Search code examples
pythonpython-3.xmachine-learningscikit-learnknn

KNN for Text Classification using TF-IDF scores


I have a CSV file (corpus.csv) with graded abstracts (text) in the following format in corpus:

Institute,    Score,    Abstract


----------------------------------------------------------------------


UoM,    3.0,    Hello, this is abstract one

UoM,    3.2,    Hello, this is abstract two and yet counting.

UoE,    3.1,    Hello, yet another abstract but this is a unique one.

UoE,    2.2,    Hello, please no more abstract.

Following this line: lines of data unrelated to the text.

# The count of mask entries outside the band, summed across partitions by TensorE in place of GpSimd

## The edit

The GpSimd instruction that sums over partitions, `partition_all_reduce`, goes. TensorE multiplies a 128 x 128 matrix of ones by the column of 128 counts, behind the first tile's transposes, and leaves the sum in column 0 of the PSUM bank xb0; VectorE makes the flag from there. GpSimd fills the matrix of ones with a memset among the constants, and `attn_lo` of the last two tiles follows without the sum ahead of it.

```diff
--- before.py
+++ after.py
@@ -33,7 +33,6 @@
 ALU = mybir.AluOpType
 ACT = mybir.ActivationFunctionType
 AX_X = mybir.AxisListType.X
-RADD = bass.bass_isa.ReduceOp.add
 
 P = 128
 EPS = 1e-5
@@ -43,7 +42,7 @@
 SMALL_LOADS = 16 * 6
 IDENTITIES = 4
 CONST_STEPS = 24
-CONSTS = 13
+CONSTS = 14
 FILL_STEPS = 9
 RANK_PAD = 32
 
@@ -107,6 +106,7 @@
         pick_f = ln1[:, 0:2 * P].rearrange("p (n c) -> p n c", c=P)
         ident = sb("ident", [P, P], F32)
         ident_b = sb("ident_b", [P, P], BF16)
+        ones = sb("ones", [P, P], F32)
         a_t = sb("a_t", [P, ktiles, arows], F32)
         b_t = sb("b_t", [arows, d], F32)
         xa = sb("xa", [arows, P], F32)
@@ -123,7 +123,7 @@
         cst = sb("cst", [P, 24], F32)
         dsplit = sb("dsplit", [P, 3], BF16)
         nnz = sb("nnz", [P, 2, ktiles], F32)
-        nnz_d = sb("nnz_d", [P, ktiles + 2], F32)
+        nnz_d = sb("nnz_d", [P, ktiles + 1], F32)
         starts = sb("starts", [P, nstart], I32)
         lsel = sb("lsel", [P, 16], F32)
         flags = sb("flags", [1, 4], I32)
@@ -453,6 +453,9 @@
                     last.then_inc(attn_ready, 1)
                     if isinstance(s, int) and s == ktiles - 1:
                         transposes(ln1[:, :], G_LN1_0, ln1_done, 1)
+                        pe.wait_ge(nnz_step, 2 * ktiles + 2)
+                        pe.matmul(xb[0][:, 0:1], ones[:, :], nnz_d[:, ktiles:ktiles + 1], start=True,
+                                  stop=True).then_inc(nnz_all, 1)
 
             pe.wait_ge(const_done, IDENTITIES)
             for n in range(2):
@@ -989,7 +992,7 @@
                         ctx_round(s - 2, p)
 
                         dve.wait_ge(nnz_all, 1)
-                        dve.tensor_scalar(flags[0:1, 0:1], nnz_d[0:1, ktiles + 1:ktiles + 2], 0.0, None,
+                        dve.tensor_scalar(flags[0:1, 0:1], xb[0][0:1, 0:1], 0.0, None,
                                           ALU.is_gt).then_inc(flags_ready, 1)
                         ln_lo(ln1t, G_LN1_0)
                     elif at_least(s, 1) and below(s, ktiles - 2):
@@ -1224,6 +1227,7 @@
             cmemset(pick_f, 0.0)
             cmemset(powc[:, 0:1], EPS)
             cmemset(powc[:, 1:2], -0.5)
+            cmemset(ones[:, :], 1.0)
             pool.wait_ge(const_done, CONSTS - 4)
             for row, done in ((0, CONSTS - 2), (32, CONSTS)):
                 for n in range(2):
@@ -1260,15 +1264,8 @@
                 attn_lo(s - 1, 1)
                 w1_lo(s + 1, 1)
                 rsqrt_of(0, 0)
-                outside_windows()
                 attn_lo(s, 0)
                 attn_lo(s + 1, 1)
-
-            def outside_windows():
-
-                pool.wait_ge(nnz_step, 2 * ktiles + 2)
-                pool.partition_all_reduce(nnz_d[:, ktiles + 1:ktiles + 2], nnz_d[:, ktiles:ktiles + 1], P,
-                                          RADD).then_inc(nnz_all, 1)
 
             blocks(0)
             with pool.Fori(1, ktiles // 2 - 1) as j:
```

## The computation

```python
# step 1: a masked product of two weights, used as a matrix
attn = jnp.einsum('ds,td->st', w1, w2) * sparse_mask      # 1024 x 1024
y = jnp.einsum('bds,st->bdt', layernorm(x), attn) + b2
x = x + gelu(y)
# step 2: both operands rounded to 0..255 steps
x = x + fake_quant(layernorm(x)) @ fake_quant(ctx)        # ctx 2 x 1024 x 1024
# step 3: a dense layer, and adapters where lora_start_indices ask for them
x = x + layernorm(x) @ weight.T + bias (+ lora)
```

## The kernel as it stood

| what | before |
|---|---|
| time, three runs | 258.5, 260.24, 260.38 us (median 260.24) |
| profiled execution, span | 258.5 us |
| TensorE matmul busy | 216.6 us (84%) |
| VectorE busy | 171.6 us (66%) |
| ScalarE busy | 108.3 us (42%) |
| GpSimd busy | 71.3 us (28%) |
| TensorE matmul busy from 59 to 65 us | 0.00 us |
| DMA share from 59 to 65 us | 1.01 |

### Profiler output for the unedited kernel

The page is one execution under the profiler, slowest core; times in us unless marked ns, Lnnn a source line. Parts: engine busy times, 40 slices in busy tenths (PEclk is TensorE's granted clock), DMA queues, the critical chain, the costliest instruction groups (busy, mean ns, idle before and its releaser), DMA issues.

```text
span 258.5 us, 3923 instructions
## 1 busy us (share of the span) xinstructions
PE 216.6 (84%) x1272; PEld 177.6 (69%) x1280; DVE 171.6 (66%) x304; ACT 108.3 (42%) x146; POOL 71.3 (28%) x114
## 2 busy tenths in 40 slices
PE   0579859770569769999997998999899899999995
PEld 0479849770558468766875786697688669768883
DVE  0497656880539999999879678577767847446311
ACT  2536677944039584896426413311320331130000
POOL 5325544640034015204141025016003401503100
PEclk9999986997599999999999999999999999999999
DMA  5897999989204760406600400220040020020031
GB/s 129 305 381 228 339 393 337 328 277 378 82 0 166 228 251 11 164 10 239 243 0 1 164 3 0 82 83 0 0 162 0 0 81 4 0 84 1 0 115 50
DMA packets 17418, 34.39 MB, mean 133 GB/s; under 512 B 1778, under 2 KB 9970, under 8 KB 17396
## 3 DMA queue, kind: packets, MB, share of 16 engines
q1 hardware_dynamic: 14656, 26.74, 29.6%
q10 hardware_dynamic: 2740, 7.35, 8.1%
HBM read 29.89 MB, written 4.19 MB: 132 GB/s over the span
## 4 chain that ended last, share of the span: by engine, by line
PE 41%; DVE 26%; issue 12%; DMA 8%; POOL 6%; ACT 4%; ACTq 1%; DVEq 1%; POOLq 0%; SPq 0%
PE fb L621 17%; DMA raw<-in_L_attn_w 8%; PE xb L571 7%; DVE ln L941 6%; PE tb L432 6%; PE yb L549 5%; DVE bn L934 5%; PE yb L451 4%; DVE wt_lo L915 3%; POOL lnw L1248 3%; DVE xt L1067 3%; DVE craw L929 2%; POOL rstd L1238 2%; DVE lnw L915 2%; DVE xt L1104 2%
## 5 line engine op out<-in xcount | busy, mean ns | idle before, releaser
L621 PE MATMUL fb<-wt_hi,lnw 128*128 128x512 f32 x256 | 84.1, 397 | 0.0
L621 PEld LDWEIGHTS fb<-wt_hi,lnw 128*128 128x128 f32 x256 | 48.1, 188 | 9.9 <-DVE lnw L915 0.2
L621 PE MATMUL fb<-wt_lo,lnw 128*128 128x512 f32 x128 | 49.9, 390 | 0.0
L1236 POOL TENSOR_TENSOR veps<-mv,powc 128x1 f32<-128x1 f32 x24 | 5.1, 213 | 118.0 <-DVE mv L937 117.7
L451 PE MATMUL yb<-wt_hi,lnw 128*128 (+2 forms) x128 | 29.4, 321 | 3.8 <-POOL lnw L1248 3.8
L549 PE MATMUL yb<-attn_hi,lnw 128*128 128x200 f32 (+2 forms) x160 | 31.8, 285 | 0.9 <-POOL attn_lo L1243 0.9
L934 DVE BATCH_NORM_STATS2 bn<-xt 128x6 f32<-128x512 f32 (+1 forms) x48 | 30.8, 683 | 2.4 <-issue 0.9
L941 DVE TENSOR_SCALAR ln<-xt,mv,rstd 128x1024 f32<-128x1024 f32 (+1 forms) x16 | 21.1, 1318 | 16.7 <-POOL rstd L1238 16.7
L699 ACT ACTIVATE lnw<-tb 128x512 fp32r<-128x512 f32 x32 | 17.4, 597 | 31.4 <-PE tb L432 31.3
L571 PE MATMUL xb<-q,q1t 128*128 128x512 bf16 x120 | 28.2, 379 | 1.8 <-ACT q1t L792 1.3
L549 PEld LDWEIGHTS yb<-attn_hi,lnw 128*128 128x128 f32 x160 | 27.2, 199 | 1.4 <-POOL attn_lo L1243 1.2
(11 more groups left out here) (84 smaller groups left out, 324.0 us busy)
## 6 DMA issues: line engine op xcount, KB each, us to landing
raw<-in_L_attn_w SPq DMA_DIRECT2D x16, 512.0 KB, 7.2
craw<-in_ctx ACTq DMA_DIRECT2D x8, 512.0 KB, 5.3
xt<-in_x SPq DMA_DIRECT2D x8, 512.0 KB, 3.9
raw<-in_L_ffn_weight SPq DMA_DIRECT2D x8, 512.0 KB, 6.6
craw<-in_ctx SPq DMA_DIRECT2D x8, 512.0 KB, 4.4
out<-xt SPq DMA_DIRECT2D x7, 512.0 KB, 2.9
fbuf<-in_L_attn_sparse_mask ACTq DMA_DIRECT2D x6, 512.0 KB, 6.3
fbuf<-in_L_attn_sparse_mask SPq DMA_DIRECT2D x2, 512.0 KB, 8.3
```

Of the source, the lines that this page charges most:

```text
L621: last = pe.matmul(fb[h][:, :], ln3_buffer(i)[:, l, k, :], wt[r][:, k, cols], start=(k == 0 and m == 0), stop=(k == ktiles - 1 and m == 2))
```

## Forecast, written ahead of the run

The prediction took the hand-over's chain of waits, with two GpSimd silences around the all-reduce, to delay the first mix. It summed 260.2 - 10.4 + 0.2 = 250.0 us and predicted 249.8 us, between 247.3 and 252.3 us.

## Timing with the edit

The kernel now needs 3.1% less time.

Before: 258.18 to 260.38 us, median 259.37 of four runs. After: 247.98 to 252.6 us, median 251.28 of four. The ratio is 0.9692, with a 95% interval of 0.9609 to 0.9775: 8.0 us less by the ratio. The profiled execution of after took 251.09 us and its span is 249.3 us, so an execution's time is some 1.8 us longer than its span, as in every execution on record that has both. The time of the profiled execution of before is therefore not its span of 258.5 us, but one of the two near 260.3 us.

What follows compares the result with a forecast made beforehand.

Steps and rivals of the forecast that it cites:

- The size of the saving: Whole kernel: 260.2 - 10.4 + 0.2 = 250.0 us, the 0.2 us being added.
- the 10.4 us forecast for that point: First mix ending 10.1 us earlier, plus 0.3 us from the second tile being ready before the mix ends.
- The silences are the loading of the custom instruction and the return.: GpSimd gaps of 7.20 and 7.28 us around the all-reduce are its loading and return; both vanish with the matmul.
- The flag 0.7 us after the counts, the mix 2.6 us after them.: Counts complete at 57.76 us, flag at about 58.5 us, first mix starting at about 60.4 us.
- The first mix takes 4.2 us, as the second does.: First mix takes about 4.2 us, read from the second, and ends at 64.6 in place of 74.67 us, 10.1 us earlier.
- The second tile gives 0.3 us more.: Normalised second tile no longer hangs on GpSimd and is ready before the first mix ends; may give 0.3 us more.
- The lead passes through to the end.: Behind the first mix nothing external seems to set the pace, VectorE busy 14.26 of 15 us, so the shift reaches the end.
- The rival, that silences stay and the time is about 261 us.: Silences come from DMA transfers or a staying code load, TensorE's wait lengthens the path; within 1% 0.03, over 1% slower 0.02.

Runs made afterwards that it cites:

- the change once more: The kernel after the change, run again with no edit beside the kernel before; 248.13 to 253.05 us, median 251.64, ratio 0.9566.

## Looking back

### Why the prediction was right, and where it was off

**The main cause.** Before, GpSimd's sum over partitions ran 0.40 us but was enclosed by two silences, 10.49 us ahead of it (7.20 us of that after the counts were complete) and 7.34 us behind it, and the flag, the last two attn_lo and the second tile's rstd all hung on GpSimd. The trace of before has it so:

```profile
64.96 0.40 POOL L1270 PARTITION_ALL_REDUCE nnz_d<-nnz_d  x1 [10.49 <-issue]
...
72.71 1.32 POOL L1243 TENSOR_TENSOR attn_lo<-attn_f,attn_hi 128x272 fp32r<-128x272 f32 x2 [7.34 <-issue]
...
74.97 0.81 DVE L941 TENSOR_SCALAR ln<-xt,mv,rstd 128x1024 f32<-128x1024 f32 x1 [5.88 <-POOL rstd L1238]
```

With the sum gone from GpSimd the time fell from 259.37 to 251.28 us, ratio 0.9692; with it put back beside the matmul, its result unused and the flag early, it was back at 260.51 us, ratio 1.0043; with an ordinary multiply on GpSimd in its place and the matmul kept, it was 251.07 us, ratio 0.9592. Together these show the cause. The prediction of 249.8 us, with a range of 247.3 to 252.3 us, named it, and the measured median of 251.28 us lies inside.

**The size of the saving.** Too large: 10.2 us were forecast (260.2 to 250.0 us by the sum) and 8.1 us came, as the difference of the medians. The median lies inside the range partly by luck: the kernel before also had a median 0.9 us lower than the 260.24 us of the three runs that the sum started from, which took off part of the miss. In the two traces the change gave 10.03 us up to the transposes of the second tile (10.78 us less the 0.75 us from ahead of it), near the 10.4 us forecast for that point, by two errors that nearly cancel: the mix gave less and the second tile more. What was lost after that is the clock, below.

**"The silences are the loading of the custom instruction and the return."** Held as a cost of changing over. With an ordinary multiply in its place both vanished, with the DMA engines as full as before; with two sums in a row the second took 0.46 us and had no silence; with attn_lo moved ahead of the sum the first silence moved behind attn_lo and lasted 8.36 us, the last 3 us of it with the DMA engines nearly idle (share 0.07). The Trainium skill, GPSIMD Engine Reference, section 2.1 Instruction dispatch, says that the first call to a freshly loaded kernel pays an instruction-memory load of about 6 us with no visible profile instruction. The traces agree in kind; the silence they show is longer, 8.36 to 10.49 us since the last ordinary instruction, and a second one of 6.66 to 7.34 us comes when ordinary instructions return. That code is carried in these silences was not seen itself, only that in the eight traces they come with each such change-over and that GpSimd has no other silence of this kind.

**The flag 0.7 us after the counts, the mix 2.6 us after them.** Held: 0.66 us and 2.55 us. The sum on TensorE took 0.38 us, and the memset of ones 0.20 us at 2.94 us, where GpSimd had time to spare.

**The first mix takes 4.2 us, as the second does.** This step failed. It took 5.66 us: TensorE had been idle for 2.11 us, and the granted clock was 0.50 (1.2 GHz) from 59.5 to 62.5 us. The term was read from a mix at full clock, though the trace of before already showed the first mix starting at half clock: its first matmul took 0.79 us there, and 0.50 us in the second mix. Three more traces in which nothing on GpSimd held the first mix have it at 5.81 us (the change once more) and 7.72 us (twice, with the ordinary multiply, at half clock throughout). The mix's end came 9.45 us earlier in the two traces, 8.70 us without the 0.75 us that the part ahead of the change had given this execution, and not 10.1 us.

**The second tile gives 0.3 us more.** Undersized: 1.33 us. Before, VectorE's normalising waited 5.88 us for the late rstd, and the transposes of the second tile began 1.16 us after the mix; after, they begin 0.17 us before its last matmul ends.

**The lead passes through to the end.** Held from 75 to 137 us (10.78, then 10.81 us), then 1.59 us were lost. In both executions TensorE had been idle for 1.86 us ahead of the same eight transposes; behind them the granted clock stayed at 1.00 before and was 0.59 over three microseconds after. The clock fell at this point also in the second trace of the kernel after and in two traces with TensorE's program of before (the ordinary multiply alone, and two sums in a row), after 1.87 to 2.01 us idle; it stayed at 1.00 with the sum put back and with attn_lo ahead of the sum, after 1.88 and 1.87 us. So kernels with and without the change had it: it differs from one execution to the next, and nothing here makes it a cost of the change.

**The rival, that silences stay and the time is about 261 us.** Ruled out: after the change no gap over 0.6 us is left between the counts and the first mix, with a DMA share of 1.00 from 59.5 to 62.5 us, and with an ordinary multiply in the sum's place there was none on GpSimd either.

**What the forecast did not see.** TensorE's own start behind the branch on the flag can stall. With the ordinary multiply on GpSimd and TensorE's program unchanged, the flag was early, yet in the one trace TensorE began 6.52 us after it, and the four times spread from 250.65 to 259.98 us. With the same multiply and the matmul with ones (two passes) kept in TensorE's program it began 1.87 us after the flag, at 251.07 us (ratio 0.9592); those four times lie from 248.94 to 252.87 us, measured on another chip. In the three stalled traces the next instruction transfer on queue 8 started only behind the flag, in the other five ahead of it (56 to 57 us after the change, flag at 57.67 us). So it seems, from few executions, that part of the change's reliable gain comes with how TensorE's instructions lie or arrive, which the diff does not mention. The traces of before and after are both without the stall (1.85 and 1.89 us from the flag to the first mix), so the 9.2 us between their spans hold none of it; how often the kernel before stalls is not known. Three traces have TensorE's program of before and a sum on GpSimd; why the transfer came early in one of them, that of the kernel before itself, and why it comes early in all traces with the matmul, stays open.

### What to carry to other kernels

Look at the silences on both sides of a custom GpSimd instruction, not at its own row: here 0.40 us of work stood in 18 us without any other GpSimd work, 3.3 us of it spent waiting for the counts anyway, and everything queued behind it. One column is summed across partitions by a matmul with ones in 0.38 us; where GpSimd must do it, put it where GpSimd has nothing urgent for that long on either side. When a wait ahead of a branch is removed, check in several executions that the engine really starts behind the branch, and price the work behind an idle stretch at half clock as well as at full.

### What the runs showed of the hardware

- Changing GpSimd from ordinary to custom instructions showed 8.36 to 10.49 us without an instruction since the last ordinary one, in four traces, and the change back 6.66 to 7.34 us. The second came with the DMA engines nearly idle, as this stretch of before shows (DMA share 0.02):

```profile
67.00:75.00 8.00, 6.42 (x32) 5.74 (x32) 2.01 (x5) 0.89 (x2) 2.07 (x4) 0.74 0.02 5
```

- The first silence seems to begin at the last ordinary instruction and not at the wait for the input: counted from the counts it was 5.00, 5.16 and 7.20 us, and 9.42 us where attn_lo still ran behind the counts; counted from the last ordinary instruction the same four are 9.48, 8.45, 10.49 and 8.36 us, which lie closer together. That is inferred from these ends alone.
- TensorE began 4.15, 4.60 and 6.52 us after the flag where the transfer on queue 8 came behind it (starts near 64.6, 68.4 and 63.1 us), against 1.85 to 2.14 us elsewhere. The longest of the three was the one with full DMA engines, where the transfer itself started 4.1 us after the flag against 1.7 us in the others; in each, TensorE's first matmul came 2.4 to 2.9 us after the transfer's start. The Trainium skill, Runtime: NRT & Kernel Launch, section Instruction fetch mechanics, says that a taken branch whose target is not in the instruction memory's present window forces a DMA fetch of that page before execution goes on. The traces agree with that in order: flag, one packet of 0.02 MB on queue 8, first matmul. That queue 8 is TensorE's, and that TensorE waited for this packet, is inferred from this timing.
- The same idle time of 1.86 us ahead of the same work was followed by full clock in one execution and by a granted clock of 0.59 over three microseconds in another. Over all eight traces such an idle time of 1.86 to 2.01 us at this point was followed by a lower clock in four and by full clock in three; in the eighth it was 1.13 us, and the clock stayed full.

I am trying to create a KNN classification program in python, which is able to get an user input abstract such as, "This is a new unique abstract" and then classify this user input abstract closest to the corpus (CSV) and also returns the score/grade of the predicted abstract. How can I achieve that?

I have the following code:

from sklearn.feature_extraction.text import TfidfVectorizer
from nltk.corpus import stopwords
import numpy as np
import pandas as pd
from csv import reader,writer
import operator as op
import string

#Read data from corpus
r = reader(open('corpus.csv','r'))
abstract_list = []
score_list = []
institute_list = []
row_count = 0
for row in list(r)[1:]:
    institute,score,abstract = row
    if len(abstract.split()) > 0:
      institute_list.append(institute)
      score = float(score)
      score_list.append(score)
      abstract = abstract.translate(string.punctuation).lower()
      abstract_list.append(abstract)
      row_count = row_count + 1

print("Total processed data: ", row_count)

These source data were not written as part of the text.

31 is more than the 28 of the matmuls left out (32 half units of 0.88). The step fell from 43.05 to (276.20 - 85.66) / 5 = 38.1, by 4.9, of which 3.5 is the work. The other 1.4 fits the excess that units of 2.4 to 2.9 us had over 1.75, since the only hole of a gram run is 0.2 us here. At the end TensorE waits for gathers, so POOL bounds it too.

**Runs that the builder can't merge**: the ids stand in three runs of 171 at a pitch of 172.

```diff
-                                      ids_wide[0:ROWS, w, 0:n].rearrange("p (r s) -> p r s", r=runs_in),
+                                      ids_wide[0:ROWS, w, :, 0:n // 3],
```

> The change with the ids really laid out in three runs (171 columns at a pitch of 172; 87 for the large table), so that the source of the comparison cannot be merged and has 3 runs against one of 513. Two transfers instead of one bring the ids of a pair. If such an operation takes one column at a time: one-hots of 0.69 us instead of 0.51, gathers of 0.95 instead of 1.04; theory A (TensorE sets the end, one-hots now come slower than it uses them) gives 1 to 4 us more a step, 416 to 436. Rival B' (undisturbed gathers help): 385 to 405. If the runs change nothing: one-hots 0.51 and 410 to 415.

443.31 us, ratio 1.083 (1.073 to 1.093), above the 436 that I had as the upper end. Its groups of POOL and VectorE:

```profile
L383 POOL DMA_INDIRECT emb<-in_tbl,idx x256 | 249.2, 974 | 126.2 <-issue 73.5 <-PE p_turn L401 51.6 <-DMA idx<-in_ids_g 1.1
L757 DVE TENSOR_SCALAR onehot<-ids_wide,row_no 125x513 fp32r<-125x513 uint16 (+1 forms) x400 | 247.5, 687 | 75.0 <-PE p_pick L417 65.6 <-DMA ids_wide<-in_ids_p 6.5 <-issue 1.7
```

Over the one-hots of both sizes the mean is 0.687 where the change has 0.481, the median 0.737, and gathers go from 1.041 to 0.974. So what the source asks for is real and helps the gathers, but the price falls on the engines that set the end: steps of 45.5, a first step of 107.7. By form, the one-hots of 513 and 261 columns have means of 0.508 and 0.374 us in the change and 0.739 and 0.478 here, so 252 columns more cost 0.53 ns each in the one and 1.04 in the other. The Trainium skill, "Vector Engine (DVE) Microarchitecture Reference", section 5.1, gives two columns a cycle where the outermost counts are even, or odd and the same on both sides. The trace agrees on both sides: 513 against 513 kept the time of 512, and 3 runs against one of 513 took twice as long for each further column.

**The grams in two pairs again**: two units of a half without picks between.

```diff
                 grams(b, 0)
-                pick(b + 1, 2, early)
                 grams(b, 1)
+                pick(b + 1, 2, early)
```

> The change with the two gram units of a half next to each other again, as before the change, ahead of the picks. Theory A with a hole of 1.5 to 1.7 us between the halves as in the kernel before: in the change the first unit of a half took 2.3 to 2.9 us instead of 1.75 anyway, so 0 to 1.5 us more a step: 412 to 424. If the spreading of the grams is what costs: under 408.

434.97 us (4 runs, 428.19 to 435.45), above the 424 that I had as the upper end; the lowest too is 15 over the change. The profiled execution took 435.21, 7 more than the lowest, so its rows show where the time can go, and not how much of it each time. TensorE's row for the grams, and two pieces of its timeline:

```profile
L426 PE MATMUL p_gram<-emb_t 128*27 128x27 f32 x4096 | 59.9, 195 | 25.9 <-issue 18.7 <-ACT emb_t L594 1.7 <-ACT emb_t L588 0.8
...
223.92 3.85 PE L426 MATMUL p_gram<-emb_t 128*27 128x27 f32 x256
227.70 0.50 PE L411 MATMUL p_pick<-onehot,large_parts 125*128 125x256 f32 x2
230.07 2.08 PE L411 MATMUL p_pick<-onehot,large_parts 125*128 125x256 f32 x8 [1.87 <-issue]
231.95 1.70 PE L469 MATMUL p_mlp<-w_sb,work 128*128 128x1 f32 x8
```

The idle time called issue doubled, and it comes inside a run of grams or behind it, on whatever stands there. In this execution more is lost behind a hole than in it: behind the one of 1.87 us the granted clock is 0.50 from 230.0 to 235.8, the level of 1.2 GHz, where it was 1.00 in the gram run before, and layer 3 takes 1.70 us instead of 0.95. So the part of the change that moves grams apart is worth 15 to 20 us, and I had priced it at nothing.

#Vectorize (TF-IDF, ngrams 1-4, no stop words) using sklearn -->
vectorizer = TfidfVectorizer(analyzer='word', ngram_range=(1,4),
                     min_df = 0, stop_words = 'english', sublinear_tf=True)
response = vectorizer.fit_transform(abstract_list)
feature_names = vectorizer.get_feature_names()

In the aforementioned code, how can I use the features from TF-IDF computation for KNN classification as mentioned above? (Probably using sklearn.neighborsKNeighborsClassifier framework)

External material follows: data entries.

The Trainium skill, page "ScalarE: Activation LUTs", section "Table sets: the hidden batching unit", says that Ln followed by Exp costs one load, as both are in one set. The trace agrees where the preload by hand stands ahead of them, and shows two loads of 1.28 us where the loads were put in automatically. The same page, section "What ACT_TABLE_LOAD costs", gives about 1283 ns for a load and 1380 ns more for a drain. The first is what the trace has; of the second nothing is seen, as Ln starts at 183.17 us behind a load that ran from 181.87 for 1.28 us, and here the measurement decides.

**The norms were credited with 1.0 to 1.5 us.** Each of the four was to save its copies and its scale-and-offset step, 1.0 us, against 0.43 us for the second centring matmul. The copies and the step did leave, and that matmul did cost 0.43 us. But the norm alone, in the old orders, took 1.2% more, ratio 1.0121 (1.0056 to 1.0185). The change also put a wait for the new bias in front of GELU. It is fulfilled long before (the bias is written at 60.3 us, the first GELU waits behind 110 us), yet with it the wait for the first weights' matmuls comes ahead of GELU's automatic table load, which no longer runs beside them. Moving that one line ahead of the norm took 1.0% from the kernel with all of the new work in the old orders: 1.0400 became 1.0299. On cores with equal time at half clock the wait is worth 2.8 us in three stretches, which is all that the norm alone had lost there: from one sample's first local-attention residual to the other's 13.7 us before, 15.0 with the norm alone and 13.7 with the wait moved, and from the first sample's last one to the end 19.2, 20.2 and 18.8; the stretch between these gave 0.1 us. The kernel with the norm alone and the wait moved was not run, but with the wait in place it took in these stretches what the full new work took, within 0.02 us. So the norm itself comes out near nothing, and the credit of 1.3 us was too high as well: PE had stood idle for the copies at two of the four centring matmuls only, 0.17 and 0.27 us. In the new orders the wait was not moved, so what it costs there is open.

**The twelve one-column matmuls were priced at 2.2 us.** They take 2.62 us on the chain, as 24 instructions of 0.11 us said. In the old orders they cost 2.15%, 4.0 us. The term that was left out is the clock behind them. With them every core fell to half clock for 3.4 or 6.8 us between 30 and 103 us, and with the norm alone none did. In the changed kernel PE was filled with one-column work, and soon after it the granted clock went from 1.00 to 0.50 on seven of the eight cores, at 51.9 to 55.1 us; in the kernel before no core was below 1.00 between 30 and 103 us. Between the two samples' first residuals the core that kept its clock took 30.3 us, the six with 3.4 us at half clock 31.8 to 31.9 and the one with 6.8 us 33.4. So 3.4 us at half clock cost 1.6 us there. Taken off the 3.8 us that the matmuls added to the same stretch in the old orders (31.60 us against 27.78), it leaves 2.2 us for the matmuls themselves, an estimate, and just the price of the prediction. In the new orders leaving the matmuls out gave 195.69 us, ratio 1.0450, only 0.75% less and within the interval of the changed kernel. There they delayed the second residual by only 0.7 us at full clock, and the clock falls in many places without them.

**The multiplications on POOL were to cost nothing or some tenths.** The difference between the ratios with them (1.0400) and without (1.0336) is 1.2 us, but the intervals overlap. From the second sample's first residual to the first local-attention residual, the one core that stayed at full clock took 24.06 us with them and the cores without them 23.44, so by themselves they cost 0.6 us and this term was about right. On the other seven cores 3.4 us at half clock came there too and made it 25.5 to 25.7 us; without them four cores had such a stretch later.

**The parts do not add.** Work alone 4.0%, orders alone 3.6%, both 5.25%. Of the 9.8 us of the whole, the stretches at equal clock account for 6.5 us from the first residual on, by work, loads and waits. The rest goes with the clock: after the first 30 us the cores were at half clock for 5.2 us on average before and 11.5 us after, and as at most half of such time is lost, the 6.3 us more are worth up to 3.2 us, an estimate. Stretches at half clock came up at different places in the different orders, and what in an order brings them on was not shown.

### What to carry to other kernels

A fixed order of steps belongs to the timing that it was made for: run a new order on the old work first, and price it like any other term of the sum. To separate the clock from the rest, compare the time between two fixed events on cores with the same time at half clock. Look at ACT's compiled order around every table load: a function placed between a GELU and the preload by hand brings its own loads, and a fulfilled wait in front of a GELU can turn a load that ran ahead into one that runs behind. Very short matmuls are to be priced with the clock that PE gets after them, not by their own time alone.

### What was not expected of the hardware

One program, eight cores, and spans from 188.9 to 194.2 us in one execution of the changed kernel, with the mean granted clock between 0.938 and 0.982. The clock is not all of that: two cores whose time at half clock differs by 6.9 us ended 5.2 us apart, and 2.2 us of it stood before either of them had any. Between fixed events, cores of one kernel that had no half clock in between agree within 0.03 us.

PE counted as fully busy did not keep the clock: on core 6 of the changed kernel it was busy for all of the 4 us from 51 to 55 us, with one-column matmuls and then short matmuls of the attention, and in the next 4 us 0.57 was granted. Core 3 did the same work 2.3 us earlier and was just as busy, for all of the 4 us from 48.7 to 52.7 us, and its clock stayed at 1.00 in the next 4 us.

P.S. The classes for this applicative case are the respective scores/grades of the abstracts.

I have background in visual Deep Learning, however, I lack much knowledge in text classification, especially using KNN. Any help would be much appreciated. Thank you in advance.


Solution

  • KNN is a classification algorithm - meaning you have to have a class attribute. KNN can use the output of TFIDF as the input matrix - TrainX, but you still need TrainY - the class for each row in your data. However, you could use a KNN regressor. Use your scores as the class variable:

    from sklearn.feature_extraction.text import TfidfVectorizer
    from nltk.corpus import stopwords
    import numpy as np
    import pandas as pd
    from csv import reader,writer
    import operator as op
    import string
    from sklearn import neighbors
    
    #Read data from corpus
    r = reader(open('corpus.csv','r'))
    abstract_list = []
    score_list = []
    institute_list = []
    row_count = 0
    for row in list(r)[1:]:
        institute,score,abstract = row[0], row[1], row[2]
        if len(abstract.split()) > 0:
          institute_list.append(institute)
          score = float(score)
          score_list.append(score)
          abstract = abstract.translate(string.punctuation).lower()
          abstract_list.append(abstract)
          row_count = row_count + 1
    
    print("Total processed data: ", row_count)
    
    #Vectorize (TF-IDF, ngrams 1-4, no stop words) using sklearn -->
    vectorizer = TfidfVectorizer(analyzer='word', ngram_range=(1,4),
                         min_df = 0, stop_words = 'english', sublinear_tf=True)
    response = vectorizer.fit_transform(abstract_list)
    classes = score_list
    feature_names = vectorizer.get_feature_names()
    
    clf = neighbors.KNeighborsRegressor(n_neighbors=1)
    clf.fit(response, classes)
    clf.predict(response)
    

    The "predict" will predict the score for each instance.